The Babe's record of 714 career home runs once seemed insurmountable, but Aaron surpassed the ex-Yankee with his No. 715 in front of his home crowd in Atlanta on April 8, 1974. Not everyone, however, was cheering as hard as Braves fans.
Aaron said on "The Dan Patrick Show" that he was deluged with racist hate mail and death threats as a black player threatening the mark of one of the most popular white players to ever play the game. He said he kept all of the letters to remind his grandchildren how pervasive racism is in the country.
"In all of the interviews that the police and the detectives and whoever was in charge did, (they said) all of these were probably just crank letters, but there may be one in there from someone that meant something," Aaron said in the October 2016 interview.
Negro Leagues Baseball Museum President Bob Kendrick on Friday reminded fans that Aaron broke with the Milwaukee Braves in 1954, just seven years after Jackie Robinson shattered the color line with the Brooklyn Dodgers.
So Aaron faced the same brutal racism other Black players of the era experienced, especially as the slugger approached Ruth’s home run record.
“This Black man in the deep South was about to break a record that no one really thought could ever be broken and that was not wearing well on a lot of (white) people,” Kendrick told the MLB Network, shortly after getting word of Aaron's passing. “And yet he was able to withstand, endure and still perform at an exceptional level.”
Born Henry Louis Aaron on Feb. 5, 1934, the future outfielder was the third of eight children of a tavern owner. Given his athletic prowess, sports seemed to be a ticket out of his poor black neighborhood in Mobile, as he starred in baseball and football first for segregated Central High School and later for a private school called the Josephine Allen Institute.
But he would quit before he graduated, having inked contract as an 18-year-old with the Negro Baseball League's Indianapolis Clowns. He only played part of the 1952 season, but served enough time to lead his team to a championship.

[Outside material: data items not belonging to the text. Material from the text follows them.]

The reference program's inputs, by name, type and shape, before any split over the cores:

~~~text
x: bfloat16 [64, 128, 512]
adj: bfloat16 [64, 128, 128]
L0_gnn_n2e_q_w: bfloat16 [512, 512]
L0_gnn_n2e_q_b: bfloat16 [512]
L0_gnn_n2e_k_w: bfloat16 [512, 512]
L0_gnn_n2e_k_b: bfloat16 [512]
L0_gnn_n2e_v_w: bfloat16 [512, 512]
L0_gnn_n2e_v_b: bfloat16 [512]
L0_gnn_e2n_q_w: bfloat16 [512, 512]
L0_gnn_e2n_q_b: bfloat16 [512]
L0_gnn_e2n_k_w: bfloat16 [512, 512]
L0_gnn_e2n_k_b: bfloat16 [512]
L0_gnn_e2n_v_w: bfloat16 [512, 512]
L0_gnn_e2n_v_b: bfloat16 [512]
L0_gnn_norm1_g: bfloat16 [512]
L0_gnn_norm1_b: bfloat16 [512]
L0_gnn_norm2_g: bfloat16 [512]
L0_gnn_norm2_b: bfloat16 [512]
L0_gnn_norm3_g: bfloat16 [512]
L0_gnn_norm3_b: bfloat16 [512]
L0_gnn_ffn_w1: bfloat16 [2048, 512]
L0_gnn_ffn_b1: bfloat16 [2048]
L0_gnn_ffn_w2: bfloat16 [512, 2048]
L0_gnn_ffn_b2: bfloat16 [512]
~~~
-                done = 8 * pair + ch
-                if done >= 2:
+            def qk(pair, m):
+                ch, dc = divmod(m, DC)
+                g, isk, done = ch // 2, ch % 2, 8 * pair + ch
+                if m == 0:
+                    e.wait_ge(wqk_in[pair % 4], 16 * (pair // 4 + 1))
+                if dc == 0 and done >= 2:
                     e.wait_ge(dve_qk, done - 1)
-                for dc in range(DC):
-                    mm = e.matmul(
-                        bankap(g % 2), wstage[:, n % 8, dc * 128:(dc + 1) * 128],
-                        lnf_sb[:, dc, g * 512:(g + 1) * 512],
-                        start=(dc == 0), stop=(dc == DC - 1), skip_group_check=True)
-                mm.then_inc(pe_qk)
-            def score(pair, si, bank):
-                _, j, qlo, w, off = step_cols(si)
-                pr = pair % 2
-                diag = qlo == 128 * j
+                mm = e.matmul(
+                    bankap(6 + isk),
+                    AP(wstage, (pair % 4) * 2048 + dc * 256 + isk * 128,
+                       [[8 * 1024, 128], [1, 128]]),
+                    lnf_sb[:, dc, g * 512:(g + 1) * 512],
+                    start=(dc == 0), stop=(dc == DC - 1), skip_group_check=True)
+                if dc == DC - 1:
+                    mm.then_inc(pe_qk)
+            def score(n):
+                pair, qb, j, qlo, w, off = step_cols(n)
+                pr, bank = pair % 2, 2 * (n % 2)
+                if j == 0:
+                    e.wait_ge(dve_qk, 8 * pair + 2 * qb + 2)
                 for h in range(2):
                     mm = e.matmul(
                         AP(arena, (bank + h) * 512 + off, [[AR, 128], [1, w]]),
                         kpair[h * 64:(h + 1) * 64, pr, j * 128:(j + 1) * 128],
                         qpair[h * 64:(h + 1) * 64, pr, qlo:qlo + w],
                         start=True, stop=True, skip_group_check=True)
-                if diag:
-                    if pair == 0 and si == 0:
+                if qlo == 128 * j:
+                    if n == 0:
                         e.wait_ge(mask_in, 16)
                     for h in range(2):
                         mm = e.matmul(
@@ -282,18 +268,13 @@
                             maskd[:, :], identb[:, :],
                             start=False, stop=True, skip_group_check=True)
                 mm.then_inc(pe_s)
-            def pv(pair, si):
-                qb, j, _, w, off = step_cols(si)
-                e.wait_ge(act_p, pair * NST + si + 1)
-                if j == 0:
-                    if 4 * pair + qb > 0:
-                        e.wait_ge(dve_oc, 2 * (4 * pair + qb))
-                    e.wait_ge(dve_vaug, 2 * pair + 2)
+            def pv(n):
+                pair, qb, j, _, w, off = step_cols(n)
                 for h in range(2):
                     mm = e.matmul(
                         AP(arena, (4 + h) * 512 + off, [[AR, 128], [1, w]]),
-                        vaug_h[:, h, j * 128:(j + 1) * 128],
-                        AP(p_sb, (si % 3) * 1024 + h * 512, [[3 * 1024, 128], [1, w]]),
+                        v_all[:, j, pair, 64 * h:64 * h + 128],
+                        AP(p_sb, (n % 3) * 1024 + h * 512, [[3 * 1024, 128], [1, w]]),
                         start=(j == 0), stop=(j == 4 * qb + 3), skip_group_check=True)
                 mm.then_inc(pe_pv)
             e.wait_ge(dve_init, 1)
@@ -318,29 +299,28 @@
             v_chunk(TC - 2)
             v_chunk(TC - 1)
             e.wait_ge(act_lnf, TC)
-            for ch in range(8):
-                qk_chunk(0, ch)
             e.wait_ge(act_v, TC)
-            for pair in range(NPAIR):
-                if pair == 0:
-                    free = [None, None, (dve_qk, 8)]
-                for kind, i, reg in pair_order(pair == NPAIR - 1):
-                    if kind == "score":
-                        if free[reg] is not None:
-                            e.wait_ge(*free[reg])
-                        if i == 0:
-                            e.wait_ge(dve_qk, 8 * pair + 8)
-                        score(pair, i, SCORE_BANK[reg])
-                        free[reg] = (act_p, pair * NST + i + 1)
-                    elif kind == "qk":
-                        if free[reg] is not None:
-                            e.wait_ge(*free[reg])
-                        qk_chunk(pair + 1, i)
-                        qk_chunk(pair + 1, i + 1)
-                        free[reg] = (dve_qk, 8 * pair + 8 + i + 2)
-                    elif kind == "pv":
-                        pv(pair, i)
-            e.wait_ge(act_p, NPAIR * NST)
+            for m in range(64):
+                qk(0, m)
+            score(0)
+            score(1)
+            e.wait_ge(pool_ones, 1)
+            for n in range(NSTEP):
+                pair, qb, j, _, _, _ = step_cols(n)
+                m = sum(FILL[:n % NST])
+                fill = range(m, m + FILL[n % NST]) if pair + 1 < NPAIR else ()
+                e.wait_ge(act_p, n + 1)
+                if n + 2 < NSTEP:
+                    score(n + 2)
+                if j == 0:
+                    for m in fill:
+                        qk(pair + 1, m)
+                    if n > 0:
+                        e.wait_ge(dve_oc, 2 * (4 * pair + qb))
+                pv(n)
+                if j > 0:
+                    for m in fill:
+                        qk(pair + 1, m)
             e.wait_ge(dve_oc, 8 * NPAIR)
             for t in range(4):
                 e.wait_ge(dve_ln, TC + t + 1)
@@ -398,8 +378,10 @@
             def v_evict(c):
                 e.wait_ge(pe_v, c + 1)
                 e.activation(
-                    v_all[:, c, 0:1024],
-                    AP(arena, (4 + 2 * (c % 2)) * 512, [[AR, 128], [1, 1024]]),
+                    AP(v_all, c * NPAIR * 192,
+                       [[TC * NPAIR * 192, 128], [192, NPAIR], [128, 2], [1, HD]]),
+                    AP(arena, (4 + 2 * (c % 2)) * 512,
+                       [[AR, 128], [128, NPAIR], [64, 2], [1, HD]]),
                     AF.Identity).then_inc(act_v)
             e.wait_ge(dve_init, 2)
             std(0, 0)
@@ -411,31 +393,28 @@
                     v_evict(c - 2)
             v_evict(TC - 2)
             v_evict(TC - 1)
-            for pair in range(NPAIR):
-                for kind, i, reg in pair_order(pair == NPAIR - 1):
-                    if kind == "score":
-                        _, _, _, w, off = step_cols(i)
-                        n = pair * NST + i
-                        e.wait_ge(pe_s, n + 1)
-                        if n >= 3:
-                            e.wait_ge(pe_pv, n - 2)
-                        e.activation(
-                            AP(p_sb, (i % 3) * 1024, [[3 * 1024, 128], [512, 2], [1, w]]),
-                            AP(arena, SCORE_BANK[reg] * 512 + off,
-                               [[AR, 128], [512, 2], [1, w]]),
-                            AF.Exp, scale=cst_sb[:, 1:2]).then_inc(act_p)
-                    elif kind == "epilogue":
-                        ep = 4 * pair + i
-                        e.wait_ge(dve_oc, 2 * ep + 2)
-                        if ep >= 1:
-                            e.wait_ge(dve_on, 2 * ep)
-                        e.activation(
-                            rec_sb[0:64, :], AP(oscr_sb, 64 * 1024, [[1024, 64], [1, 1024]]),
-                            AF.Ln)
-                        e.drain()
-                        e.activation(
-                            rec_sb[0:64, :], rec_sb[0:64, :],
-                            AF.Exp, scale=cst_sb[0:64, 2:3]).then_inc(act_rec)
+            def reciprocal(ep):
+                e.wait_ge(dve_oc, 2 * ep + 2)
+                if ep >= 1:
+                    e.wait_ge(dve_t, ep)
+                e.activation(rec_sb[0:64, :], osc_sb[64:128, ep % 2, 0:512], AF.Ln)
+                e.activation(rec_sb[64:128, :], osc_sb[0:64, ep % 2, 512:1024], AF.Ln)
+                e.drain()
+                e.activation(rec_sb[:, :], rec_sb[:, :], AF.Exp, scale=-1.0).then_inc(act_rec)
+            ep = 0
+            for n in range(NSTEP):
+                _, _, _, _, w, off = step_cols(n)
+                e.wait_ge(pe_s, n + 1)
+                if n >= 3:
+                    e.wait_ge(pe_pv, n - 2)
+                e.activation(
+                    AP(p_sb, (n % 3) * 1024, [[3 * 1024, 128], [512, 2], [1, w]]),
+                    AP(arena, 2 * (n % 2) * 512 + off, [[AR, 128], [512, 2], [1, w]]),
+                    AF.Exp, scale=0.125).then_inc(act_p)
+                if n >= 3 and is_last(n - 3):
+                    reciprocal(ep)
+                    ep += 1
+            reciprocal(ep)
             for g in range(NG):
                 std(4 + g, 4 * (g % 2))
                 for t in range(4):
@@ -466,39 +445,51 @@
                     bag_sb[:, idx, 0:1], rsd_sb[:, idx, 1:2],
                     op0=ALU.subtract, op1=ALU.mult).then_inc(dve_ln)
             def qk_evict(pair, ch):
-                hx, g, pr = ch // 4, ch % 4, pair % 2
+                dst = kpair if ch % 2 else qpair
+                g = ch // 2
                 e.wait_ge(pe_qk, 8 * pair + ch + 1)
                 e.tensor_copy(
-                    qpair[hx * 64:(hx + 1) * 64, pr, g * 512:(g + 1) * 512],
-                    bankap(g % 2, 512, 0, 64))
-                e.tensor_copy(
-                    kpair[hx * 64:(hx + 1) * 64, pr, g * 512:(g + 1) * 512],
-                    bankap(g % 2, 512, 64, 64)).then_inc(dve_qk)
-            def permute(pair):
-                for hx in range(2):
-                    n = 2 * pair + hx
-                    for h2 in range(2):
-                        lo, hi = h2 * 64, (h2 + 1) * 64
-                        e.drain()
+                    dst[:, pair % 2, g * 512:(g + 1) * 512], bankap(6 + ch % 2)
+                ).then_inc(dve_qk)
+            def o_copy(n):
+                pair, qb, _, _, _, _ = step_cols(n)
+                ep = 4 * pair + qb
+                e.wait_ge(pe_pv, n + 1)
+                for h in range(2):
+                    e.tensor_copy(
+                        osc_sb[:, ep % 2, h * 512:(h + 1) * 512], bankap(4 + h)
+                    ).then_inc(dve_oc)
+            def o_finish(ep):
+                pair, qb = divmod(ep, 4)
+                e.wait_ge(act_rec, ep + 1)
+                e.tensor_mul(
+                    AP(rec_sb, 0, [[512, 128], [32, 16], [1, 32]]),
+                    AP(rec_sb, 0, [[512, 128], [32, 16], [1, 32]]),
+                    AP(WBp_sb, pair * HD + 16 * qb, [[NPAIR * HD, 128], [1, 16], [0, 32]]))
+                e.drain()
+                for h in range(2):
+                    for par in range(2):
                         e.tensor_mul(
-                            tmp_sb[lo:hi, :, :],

After Robinson broke Major League Baseball's color barrier in 1947, a player of Aaron's caliber wasn't going to escape notice for long. He signed a $10,000 contract with the Milwaukee Braves, with whom he made his big league debut two years later.
In 1955, Aaron hit .328 with 27 home runs and 106 RBIs in his first full season, and won his first batting title a year later.
His sole National League MVP award came in 1957 courtesy of a stat line that included a .322 batting average, 44 home runs and 132 RBIs. That magical season would end with the only World Series title of Aaron's prestigious career — a seven-game upset of the seemingly indomitable New York Yankees.
But what made Aaron arguably the greatest player in baseball history was a combination of longevity and consistency. He is one of only two players (along with Alex Rodriguez) who hit 30 home runs in 15 seasons.
The outfielder played most of his career with the Braves — 12 seasons in Milwaukee and nine in Atlanta after the team moved — but was traded back to Milwaukee, to the expansion Brewers, in 1975. He spent his final two seasons as a designated hitter for the American League squad.
He retired at the end of the 1976 season with 755 home runs and a career average of .305.
Aaron was elected to the Baseball Hall of Fame in 1982.
Aaron, however, didn't stay away from the Braves after he hung up his bat, eventually moving into the team's front office, where he served as executive vice president.
To the end of his life, he remained a champion of minority hiring and inclusion in the sport he loved. In October 2018, the league renamed the Elite Development Invitational, the largest developmental program for minority players, in honor of Aaron.
Appropriately enough, MLB also awards the Hank Aaron Award to the best hitter in each league as voted on by the fans and the media.